If you want a clear picture of where Reg BI is right now, the David Lerner Associates case is it. This isn’t a “new rule” story anymore—Reg BI is fully up and running, and it’s being applied in a very practical, enforcement-driven way by the SEC and FINRA.

A few things are becoming hard to ignore.

Exams are now the front door to enforcement

Regulators are increasingly using exams to tee up cases. In DLA, the SEC flagged an issue during an exam (how the firm treated its planning materials), the firm didn’t change course—and that exact issue turned into an enforcement action.

In other words, if you get pushback in an exam and don’t fix it, expect it to come back as enforcement.

This is not a disclosure exercise

The SEC is very clearly not asking: did you disclose it?

They’re asking:

  • Did you actually consider costs?
  • Did you look at reasonably available alternatives?
  • Did you put the client ahead of the firm?
  • In DLA, disclosure didn’t carry the day—the firm still failed the Care Obligation.
  • In sum, Reg BI is about what you actually do, not what you say in documents.

“Recommendation” keeps getting broader (in real life)

This is probably the biggest practical shift.

The firm argued its “Customized Investment Plans” were just tools.

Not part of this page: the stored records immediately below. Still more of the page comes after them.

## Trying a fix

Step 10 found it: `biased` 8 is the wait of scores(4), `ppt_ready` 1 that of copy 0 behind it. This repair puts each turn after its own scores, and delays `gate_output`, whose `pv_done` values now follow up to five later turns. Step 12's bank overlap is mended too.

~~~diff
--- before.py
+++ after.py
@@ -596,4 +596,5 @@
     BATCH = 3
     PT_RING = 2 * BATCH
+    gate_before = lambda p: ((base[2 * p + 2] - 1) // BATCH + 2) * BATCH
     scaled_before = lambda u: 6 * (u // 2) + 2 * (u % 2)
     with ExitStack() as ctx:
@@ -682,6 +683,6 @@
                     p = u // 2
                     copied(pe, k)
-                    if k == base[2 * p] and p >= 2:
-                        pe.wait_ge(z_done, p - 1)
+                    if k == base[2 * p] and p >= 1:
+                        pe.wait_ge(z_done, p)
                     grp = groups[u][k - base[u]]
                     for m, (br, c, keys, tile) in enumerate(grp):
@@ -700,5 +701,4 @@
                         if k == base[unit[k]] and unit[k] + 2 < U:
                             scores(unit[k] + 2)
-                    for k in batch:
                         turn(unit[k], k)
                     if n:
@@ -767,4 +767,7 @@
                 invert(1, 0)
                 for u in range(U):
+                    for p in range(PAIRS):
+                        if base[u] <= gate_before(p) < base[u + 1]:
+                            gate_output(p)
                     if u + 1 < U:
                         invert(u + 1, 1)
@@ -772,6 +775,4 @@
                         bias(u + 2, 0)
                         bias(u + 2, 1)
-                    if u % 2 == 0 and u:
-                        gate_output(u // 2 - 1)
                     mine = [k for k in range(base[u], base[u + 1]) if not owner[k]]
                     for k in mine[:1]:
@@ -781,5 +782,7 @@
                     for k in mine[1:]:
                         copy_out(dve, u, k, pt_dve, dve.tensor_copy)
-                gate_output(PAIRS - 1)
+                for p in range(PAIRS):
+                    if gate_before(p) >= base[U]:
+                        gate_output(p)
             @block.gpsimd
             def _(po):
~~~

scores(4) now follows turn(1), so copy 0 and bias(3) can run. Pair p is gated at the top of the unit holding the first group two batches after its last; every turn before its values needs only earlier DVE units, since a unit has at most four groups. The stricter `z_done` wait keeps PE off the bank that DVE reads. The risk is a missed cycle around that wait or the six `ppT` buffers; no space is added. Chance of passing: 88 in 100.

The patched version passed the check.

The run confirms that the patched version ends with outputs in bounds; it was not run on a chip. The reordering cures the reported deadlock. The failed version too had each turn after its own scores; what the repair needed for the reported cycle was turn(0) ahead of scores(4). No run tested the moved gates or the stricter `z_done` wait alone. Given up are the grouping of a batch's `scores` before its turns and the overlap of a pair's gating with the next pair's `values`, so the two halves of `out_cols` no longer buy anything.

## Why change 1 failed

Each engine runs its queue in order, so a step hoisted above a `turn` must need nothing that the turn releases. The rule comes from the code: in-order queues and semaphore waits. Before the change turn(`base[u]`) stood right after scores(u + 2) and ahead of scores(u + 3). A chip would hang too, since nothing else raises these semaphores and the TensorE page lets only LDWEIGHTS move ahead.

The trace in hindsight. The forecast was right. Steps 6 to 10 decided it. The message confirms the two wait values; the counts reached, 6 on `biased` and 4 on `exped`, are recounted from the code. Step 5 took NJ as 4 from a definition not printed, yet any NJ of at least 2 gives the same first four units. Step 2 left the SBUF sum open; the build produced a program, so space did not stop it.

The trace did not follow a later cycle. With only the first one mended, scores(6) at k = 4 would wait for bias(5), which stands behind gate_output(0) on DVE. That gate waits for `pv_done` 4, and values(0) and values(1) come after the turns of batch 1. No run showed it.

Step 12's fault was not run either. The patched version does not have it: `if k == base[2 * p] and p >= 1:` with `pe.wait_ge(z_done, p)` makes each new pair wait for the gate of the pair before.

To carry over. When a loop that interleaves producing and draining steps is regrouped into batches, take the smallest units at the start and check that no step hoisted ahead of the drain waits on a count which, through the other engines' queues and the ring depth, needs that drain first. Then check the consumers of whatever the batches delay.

The SEC said no—they were recommendations because they were tailored and designed to get the client to act.

That’s the key lens now: does this realistically influence a client decision? If yes, it’s probably a recommendation.

In practice, that pulls more and more in-scope:

  • Client-specific plans and proposals
  • Model portfolios or curated lists
  • Rollover and account-type conversations
  • Planning tools pointing to strategies or securities

Labels and disclaimers don’t move the needle much here. Instead, if it’s tailored and nudges the client, treat it like a recommendation.

FINRA is pushing in the same direction—maybe faster

FINRA’s cases are reinforcing all of this, especially around:

  • Front-line conduct
  • Supervision
  • Cost and complexity

And importantly, FINRA has shown it’s willing to bring cases just for weak systems and supervision—even without clear investor harm.

Your takeaway should be: “we have a policy” is not a defense—your system has to actually work.

So what should firms actually do?

A few practical shifts are coming through clearly:

  • Think broadly about recommendations. Don’t rely on labels—focus on how the communication functions.
  • Show your work on costs and alternatives. This needs to be real, not box-checking.
  • Make compliance operational. Policies, surveillance, supervision—they all need to work in practice.
  • Revisit client materials. Plans, models, and tools are increasingly being treated as recommendations.
  • Treat exam feedback seriously. Today’s exam comment can easily become tomorrow’s enforcement action.

Bottom line

Reg BI isn’t narrowing—it’s expanding in how it’s applied. Regulators are looking at the real-world effect of what you do, not how you characterize it.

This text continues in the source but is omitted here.